A gazela ainda inconformada batia seus cascos para lá e para cá. E se ele morrer? O que gravarei no pergaminho?
- Gazela, vai lá e chama a Dona Crotalus, para que eu possa fazer com que o sangue não coagule.
- Agora não posso, tenho que anotar quanto de sangue saiu e quanto entrou...

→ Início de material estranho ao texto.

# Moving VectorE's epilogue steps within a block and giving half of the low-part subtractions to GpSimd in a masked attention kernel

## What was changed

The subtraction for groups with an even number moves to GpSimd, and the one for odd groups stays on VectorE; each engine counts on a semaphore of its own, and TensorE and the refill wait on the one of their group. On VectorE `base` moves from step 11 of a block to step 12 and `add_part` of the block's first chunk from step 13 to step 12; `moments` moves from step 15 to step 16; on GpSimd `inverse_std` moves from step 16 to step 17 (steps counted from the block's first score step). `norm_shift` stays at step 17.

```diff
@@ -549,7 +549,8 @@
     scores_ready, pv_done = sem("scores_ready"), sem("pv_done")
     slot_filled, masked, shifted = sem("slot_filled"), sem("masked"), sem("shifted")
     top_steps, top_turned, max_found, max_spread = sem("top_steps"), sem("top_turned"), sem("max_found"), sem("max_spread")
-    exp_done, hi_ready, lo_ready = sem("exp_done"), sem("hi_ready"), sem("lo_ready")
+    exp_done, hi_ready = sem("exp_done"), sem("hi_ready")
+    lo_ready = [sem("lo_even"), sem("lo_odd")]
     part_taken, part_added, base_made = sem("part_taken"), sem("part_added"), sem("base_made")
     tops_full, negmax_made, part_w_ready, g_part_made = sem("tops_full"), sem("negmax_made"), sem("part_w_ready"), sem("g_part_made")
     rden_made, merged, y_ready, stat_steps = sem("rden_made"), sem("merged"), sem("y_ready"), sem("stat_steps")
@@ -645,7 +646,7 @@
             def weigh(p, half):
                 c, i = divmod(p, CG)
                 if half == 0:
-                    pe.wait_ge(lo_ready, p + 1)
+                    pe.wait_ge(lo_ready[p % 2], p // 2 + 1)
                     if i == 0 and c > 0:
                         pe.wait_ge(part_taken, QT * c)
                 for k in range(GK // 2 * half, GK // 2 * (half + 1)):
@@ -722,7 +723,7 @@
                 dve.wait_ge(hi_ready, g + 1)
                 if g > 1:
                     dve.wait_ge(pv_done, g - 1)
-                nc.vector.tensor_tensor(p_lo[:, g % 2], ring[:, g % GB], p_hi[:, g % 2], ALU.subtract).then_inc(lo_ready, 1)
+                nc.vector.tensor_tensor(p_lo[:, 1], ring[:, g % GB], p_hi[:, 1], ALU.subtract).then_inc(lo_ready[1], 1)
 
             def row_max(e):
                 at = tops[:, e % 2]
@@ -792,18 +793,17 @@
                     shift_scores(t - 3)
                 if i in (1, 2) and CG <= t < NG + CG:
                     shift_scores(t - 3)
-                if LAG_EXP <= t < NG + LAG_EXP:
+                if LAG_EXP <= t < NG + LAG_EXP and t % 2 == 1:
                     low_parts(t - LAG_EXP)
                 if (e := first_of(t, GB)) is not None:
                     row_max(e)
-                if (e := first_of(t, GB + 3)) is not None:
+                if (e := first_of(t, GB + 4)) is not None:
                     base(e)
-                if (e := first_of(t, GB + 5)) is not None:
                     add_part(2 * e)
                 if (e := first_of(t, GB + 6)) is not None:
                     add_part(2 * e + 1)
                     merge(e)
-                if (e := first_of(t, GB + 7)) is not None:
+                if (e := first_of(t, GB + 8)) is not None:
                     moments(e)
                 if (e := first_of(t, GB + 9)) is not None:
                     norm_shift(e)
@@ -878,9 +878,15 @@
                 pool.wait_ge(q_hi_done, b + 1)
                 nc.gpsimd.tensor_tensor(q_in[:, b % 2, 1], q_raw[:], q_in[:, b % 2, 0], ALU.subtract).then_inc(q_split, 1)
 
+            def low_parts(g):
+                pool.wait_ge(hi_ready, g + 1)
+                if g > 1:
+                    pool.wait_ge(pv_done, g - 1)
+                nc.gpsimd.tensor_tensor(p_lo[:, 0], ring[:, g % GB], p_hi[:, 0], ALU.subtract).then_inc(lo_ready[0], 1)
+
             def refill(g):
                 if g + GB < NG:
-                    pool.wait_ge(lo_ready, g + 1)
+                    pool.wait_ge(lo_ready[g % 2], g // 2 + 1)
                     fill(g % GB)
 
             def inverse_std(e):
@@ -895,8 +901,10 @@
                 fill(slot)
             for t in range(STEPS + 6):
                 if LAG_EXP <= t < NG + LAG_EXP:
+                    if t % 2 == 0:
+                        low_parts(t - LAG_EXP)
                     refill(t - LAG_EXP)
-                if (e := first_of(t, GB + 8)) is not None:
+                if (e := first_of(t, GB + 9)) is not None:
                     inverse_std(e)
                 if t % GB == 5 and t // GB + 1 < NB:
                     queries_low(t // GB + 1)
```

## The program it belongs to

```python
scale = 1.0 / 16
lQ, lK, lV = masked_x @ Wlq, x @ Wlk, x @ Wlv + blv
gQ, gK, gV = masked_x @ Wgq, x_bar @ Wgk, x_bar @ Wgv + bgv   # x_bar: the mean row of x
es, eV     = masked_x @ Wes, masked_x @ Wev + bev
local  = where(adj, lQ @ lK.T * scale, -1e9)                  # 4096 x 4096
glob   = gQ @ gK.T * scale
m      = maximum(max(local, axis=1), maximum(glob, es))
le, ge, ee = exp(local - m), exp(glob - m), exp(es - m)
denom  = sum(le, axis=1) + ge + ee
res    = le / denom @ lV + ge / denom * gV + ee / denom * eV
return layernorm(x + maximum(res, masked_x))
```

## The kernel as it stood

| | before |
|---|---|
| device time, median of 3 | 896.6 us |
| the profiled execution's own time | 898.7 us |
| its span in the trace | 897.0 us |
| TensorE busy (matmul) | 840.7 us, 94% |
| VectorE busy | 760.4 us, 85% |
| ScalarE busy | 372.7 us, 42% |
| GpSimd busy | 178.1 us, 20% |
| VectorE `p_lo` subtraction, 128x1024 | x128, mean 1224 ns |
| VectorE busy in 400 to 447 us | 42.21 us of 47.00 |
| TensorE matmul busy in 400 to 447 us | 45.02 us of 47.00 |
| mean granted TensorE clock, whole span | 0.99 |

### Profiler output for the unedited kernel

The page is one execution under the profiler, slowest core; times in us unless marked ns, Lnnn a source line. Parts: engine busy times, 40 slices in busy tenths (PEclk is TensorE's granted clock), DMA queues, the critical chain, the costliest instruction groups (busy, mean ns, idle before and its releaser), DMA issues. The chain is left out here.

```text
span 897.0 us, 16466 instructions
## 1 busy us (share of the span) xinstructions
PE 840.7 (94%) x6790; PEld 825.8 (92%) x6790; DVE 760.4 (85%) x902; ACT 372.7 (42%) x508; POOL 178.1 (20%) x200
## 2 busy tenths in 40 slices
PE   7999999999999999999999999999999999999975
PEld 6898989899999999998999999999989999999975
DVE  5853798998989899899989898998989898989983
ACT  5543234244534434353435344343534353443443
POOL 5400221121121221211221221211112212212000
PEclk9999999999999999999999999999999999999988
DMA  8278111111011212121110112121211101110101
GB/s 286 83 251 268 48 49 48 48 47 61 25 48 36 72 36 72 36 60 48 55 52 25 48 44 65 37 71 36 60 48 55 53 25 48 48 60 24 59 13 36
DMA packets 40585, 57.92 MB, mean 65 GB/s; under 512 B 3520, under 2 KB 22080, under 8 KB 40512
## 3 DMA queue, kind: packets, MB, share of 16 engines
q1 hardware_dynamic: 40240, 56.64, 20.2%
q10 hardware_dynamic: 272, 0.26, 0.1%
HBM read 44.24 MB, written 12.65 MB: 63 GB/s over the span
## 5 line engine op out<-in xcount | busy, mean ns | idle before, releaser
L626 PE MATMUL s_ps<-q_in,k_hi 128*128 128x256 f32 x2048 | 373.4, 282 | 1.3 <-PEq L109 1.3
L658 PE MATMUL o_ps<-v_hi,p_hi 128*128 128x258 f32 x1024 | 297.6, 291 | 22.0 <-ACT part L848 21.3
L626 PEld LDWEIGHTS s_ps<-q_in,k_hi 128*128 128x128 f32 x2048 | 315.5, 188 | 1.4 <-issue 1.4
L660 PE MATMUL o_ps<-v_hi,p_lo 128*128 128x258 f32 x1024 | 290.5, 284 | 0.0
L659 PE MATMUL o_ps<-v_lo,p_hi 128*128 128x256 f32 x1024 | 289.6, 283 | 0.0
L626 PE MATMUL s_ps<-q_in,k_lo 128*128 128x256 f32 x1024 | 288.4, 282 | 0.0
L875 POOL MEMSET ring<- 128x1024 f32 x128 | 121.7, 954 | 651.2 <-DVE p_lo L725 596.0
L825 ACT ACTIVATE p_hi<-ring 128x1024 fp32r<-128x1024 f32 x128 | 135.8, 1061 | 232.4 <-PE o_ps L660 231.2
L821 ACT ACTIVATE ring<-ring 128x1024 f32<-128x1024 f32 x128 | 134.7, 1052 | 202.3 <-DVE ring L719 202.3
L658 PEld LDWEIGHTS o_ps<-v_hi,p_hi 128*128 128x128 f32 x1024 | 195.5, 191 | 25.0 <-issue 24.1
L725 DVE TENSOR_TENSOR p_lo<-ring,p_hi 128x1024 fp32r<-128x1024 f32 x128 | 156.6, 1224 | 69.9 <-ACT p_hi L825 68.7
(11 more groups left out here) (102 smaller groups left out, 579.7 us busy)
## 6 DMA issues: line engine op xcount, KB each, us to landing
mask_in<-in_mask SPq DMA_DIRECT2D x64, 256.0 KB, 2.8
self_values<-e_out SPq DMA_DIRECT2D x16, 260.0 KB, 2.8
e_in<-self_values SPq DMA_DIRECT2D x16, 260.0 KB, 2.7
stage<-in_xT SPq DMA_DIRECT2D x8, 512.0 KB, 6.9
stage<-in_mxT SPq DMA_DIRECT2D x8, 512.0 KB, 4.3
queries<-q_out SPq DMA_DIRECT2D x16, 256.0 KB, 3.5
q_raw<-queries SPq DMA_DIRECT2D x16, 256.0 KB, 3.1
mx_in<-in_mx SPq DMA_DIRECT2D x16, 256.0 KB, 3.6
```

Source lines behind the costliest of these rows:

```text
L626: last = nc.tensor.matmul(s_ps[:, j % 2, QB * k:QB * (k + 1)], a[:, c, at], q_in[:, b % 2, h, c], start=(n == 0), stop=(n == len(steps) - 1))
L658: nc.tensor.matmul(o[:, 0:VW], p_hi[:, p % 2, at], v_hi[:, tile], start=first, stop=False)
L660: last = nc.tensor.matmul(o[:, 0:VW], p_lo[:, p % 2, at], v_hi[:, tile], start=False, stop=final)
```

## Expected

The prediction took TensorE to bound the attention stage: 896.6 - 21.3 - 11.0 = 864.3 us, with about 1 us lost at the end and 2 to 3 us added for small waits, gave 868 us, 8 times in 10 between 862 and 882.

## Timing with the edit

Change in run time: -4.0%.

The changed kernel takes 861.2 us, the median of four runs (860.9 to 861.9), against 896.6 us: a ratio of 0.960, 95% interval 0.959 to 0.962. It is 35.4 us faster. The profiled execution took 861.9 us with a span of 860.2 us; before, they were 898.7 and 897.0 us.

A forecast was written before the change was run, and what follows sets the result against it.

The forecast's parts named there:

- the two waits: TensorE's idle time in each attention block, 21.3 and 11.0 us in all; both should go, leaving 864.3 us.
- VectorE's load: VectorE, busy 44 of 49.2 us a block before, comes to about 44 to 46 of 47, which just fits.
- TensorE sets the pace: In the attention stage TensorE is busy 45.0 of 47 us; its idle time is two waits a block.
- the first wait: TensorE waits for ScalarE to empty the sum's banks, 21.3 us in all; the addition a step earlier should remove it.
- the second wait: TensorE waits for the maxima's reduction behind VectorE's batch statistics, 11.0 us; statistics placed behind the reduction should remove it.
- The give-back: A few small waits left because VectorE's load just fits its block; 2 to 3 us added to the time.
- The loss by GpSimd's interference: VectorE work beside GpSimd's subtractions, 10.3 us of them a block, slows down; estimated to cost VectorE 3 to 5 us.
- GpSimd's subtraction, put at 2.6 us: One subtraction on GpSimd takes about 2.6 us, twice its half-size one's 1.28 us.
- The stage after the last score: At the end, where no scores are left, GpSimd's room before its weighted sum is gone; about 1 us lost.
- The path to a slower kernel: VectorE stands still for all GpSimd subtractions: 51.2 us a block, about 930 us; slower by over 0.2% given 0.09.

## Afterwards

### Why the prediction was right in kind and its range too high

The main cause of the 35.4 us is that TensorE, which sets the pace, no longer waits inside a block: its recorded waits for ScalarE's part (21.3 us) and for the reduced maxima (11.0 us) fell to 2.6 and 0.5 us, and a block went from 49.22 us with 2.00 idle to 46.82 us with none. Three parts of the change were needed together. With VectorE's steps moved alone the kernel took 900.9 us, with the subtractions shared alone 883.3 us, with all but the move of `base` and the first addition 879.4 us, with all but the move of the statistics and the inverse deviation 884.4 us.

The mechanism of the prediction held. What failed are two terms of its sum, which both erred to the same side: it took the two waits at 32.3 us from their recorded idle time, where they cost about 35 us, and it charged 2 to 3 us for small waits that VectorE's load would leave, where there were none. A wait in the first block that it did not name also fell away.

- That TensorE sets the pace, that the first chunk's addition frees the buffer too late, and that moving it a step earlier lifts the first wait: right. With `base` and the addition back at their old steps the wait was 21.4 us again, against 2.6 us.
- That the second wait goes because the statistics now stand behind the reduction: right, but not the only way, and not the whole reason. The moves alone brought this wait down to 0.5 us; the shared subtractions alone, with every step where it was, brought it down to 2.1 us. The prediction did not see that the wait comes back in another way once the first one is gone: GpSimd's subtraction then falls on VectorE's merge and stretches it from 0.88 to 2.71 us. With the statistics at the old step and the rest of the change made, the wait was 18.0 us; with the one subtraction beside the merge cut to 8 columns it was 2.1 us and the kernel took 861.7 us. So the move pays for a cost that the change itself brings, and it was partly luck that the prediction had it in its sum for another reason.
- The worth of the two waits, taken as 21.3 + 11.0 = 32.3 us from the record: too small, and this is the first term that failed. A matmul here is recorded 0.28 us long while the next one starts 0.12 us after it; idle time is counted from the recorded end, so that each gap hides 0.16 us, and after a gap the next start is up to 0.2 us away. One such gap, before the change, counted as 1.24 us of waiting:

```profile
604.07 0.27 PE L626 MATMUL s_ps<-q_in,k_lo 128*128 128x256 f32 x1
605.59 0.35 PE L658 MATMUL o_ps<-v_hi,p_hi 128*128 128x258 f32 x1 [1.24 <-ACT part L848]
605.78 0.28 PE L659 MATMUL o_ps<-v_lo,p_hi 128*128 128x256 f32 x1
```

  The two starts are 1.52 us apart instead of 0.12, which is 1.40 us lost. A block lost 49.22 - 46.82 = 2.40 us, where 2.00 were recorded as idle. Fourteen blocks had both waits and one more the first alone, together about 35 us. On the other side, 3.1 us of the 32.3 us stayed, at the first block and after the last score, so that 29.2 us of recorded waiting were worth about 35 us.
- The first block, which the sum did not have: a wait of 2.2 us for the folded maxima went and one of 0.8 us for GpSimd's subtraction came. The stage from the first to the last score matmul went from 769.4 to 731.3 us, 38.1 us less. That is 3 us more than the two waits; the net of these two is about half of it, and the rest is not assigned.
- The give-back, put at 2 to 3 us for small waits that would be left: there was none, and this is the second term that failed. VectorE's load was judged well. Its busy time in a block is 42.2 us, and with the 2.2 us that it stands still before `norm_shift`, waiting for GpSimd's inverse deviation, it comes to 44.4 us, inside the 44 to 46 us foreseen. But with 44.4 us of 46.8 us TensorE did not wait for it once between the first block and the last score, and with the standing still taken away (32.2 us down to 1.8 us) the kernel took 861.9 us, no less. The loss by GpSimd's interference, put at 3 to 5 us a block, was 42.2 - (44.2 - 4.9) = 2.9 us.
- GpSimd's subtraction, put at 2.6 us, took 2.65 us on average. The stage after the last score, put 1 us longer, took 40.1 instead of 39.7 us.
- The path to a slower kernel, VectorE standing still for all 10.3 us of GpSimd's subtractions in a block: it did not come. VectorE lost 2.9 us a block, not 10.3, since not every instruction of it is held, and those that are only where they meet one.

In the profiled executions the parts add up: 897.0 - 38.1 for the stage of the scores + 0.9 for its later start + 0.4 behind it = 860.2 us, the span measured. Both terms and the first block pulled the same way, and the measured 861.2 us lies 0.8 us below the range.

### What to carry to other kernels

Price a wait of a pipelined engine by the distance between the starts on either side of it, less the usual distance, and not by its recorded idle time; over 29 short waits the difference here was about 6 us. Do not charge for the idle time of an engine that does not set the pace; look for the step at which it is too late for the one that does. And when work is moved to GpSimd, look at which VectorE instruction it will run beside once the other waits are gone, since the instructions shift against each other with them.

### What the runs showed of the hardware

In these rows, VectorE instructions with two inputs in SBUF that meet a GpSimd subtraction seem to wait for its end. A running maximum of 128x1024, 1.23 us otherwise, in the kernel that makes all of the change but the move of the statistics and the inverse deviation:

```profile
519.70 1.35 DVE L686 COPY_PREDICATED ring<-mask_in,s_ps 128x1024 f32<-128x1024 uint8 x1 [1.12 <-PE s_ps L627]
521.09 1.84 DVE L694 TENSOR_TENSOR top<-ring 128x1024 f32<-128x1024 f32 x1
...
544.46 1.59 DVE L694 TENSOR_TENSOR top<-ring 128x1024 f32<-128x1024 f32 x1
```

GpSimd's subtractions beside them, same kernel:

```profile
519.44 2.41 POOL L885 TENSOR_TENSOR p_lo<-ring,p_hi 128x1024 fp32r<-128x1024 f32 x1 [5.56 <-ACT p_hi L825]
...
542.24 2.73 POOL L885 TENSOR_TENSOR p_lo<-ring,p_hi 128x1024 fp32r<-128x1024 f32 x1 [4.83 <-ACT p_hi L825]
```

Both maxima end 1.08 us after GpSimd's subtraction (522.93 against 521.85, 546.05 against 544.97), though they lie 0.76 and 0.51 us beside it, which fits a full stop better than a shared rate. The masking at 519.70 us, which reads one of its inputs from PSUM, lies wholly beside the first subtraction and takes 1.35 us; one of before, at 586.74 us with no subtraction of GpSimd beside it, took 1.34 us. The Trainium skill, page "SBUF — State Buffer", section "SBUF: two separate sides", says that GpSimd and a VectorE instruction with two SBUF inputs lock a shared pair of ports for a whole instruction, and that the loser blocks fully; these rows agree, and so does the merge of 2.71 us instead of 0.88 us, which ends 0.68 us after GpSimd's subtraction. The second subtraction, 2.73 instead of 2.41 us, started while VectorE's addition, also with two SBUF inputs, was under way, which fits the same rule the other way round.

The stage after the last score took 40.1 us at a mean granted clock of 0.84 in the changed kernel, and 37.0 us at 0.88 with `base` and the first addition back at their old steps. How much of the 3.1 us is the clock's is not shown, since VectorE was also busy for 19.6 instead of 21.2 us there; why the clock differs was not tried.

Dois, irritado, chama ela novamente.
- Gazela, olha aqui, o coração batendo! Sem sangue ele para de bater aí tudo termina. Já havias visto? Não existe coisa mais bonita que a vida, olha como se mexe, como pulsa, é aqui que está a força motriz da vida-fala ele segurando com cuidado a frenética víscera que lutava desesperadamente para continuar bombeando vida por todo o corpo- É a partir daqui que tudo se move, este é o milagre do Grande Mago, o movimento que propulsiona o mundo, uma batida depois da outra, toda a vida por isso é preciosa, pois ela carrega a força do movimento.
- Não tenho tempo para estas besteiras, é só mais um veadinho baleado, tenho que escrever algo no pergaminho antes que o sangue acabe por coagular e ele morra, aí a posição das estrelas estará diferente do reflexo das marcas na tábua, o Grande Burro me trucidará, eu preciso escrever alguma coisa.
Um diz:
- Escreve aí Gazela, "Veado ferido por caçador, porém morto por uma gazela idiota a serviço do Burro Crata'' e vê se deixa a gente trabalhar!